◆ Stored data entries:
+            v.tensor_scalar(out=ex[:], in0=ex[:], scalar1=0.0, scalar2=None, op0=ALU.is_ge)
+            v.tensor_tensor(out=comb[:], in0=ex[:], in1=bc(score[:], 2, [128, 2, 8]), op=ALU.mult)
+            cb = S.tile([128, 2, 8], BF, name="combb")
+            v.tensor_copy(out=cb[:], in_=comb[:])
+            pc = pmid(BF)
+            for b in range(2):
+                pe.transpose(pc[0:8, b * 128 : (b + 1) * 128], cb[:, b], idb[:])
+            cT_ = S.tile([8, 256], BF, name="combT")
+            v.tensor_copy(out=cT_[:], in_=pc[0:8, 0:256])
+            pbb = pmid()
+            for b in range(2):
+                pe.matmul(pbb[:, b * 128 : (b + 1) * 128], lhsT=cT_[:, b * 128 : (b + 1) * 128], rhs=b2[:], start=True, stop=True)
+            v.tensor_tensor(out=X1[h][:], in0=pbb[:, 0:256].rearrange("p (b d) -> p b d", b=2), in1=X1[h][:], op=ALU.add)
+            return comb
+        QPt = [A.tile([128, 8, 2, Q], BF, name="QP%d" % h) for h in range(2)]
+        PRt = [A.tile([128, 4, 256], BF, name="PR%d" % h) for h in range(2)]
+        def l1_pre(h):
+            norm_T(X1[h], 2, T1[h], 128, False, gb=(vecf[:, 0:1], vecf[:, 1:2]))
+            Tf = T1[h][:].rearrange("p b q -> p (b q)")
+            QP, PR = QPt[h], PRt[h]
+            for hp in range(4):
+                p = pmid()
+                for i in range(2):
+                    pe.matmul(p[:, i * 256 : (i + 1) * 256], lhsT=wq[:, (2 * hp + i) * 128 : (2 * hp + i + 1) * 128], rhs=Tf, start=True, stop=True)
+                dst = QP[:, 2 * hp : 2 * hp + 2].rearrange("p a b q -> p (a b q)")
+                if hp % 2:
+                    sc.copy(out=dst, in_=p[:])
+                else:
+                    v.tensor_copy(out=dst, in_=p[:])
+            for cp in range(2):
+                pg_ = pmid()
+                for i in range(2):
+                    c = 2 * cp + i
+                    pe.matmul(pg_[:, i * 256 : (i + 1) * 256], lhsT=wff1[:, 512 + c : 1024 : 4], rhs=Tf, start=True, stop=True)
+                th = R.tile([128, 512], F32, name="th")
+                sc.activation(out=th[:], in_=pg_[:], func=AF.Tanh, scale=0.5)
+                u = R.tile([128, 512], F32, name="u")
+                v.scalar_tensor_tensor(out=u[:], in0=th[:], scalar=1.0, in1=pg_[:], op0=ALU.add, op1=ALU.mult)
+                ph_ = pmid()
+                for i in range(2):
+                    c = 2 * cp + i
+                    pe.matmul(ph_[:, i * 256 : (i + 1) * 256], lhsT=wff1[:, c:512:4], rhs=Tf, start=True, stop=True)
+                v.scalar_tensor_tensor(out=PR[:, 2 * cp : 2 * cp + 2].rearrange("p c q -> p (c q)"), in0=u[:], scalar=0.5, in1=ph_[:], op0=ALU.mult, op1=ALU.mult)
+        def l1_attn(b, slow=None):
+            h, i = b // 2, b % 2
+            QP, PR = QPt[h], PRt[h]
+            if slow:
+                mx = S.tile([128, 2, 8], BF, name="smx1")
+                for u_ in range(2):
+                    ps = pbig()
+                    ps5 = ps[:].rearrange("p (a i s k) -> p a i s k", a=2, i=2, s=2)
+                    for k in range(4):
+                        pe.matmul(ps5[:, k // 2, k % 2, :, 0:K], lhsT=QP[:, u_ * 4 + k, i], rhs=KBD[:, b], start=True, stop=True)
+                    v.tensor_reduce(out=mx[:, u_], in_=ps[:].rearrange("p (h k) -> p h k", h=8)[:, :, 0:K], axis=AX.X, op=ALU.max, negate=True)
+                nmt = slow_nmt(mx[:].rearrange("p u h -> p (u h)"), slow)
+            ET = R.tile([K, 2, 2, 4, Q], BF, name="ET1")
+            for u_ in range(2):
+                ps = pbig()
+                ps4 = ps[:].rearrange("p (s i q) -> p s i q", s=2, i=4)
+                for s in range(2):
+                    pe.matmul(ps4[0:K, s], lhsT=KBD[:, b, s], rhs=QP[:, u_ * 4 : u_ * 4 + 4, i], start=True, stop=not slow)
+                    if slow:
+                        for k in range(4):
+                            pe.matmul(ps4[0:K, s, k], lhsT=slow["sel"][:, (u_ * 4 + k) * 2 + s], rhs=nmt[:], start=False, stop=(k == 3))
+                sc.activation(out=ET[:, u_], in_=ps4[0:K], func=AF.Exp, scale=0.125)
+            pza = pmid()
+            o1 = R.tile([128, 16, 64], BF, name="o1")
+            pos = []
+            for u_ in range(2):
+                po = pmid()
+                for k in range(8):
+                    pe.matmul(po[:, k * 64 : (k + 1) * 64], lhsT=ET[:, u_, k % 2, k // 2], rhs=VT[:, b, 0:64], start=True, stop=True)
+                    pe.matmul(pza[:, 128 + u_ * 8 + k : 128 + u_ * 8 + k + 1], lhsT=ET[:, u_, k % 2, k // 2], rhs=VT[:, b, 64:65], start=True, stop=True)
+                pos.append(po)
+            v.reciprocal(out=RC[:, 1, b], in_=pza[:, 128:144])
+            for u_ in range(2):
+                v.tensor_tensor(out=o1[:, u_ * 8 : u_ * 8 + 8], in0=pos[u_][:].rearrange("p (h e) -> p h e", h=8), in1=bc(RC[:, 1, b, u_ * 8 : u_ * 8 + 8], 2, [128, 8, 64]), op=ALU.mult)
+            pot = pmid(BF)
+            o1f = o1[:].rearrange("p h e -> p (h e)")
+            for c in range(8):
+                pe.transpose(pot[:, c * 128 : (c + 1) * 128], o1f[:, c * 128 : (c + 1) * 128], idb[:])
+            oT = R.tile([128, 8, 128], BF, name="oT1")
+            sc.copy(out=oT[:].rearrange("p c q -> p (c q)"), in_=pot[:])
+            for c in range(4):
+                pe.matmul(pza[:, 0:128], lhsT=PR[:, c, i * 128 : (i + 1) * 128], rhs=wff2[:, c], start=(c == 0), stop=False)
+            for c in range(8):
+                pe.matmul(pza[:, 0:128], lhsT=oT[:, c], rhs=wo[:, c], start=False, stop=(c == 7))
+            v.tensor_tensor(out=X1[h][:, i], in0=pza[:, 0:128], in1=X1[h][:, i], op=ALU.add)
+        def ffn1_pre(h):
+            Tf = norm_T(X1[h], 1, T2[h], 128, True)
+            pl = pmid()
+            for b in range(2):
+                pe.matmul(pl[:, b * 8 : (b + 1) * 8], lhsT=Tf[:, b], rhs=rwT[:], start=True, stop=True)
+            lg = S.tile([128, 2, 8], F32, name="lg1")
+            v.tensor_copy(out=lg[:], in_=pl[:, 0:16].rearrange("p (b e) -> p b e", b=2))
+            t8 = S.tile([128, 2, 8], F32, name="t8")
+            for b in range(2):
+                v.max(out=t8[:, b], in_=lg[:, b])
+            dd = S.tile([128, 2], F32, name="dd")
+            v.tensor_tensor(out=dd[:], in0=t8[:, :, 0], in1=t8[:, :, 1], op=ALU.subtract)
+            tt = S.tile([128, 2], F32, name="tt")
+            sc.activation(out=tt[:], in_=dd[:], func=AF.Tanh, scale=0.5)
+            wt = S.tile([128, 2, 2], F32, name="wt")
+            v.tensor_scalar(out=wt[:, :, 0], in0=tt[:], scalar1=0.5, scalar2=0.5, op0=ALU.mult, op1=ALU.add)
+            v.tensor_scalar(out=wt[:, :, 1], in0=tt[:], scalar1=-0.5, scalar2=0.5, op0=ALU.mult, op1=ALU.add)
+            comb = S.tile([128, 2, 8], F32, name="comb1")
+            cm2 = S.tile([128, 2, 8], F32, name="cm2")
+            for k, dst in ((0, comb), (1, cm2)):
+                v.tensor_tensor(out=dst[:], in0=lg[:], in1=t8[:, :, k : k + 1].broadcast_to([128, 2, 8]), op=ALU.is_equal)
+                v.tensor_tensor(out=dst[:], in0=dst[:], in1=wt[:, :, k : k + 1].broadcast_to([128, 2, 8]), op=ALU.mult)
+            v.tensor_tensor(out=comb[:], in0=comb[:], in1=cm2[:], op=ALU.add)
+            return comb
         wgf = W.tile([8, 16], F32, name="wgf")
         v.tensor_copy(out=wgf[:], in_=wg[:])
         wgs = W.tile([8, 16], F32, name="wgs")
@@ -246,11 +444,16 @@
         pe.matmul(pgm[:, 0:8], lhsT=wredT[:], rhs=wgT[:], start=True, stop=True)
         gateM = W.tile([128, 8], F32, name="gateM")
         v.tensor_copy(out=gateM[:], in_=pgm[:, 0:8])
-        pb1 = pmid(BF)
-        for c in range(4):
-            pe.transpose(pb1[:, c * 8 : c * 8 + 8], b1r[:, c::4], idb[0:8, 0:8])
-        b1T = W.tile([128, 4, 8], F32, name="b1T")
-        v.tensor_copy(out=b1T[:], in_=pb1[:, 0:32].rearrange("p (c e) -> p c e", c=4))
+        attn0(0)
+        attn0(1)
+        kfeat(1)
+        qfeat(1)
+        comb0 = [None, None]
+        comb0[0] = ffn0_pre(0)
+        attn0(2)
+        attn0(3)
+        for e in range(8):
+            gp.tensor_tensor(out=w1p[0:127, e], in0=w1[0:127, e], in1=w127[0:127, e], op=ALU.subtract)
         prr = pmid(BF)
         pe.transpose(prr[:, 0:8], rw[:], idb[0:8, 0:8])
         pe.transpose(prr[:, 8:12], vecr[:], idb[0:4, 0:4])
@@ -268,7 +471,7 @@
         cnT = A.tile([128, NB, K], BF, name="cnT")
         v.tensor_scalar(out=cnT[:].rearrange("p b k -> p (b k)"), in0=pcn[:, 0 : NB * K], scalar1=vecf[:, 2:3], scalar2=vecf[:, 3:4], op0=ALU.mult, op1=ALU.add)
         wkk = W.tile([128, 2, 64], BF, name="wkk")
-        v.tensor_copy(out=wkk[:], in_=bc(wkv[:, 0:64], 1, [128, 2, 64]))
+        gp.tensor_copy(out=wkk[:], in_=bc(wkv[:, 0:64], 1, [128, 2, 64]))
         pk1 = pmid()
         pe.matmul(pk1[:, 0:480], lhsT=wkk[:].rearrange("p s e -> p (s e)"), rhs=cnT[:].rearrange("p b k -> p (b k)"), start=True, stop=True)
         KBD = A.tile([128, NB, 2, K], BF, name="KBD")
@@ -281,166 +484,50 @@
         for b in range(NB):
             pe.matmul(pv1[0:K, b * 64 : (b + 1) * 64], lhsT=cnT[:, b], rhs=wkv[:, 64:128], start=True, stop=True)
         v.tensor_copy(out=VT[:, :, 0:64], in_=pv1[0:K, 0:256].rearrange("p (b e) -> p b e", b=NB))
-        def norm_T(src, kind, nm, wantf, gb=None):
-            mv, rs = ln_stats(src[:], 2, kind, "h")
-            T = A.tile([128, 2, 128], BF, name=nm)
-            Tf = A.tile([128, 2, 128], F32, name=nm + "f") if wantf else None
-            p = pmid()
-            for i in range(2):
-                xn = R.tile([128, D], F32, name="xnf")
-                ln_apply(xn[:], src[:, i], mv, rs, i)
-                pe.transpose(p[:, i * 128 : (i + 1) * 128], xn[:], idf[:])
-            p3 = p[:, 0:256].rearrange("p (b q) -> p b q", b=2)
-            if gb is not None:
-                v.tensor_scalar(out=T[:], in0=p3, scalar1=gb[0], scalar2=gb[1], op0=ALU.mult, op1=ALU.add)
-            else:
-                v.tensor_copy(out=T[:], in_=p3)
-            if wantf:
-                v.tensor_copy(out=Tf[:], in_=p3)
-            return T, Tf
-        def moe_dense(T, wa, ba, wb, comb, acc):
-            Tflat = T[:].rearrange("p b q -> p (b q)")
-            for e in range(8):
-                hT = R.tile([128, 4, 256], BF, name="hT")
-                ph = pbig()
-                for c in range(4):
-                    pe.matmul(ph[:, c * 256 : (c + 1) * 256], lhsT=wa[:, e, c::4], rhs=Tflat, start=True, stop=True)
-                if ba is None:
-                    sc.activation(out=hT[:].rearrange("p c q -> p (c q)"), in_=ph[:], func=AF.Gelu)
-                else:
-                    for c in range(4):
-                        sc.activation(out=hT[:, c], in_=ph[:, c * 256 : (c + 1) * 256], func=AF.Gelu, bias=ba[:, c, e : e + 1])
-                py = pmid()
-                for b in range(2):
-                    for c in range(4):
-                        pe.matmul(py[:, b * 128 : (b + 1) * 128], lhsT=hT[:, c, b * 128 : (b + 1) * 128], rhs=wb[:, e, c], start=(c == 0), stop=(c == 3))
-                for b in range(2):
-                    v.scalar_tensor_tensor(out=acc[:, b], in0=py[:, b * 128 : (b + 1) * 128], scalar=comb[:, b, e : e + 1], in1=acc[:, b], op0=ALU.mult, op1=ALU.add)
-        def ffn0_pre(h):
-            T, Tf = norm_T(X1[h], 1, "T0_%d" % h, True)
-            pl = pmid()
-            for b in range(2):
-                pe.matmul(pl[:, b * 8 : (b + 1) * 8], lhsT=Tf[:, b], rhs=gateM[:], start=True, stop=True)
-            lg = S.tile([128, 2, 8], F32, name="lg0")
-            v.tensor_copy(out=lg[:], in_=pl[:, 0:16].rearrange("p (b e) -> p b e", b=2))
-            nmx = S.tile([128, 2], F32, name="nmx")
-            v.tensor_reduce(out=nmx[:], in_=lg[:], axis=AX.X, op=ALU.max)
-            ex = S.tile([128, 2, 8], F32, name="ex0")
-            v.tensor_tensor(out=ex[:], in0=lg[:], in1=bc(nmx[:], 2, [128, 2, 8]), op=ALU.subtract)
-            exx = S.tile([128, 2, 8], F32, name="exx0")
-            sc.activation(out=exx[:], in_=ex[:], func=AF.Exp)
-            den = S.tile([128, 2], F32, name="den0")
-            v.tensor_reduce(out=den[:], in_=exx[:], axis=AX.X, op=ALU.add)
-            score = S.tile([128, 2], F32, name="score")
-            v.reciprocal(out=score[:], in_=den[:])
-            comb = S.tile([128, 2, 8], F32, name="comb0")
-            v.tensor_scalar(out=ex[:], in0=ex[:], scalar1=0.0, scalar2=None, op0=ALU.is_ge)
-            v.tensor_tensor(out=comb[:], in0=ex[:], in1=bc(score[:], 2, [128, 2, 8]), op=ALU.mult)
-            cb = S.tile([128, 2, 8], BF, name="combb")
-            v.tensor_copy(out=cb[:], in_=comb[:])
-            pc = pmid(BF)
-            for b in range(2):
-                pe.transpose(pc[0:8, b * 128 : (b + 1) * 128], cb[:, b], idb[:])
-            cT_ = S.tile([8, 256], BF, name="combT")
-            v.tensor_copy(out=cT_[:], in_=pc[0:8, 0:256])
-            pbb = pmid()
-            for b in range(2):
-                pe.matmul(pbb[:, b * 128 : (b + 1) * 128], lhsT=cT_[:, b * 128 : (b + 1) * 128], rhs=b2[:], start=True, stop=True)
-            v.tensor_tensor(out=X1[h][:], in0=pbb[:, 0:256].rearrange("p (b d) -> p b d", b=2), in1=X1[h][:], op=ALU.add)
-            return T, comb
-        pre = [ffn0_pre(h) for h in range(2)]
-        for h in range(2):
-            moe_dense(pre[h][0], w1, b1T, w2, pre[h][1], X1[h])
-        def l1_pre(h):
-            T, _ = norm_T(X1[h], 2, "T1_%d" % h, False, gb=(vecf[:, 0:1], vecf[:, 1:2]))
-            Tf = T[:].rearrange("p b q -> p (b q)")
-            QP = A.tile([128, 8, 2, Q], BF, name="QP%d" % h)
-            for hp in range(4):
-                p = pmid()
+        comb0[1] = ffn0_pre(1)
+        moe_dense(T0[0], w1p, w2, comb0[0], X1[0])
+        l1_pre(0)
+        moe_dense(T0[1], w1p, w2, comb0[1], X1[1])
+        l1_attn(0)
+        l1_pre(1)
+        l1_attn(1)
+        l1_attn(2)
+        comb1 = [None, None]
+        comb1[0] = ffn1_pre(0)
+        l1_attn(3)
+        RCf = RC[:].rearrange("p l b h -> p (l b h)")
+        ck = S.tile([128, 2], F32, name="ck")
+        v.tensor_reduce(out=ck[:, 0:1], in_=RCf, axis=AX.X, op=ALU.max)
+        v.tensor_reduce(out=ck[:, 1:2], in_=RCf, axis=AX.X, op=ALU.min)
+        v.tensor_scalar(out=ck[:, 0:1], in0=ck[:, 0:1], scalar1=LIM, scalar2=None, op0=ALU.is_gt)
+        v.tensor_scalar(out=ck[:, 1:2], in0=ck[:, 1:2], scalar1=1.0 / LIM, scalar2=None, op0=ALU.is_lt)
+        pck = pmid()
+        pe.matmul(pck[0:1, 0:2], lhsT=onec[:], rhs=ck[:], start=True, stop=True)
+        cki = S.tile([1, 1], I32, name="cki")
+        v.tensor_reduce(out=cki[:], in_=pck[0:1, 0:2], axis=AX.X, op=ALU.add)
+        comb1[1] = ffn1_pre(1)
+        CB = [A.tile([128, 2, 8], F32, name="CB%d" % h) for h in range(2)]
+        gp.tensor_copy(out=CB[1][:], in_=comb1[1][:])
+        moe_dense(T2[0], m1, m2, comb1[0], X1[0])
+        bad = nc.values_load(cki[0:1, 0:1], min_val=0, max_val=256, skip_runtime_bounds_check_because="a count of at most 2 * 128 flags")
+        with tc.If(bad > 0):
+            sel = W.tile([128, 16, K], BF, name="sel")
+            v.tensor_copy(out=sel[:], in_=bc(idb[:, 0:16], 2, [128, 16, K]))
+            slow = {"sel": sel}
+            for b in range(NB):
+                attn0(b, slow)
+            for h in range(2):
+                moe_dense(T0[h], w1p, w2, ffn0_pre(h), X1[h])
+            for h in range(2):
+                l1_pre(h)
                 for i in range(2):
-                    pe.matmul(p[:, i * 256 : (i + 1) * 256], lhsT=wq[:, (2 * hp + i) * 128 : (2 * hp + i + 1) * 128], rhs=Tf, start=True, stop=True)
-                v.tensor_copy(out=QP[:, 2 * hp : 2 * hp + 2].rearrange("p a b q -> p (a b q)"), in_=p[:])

◆ What the exercise asks: What is the number of lines above that contain the string "slow"? Answer with the number alone.

◆ Answer to this task: 8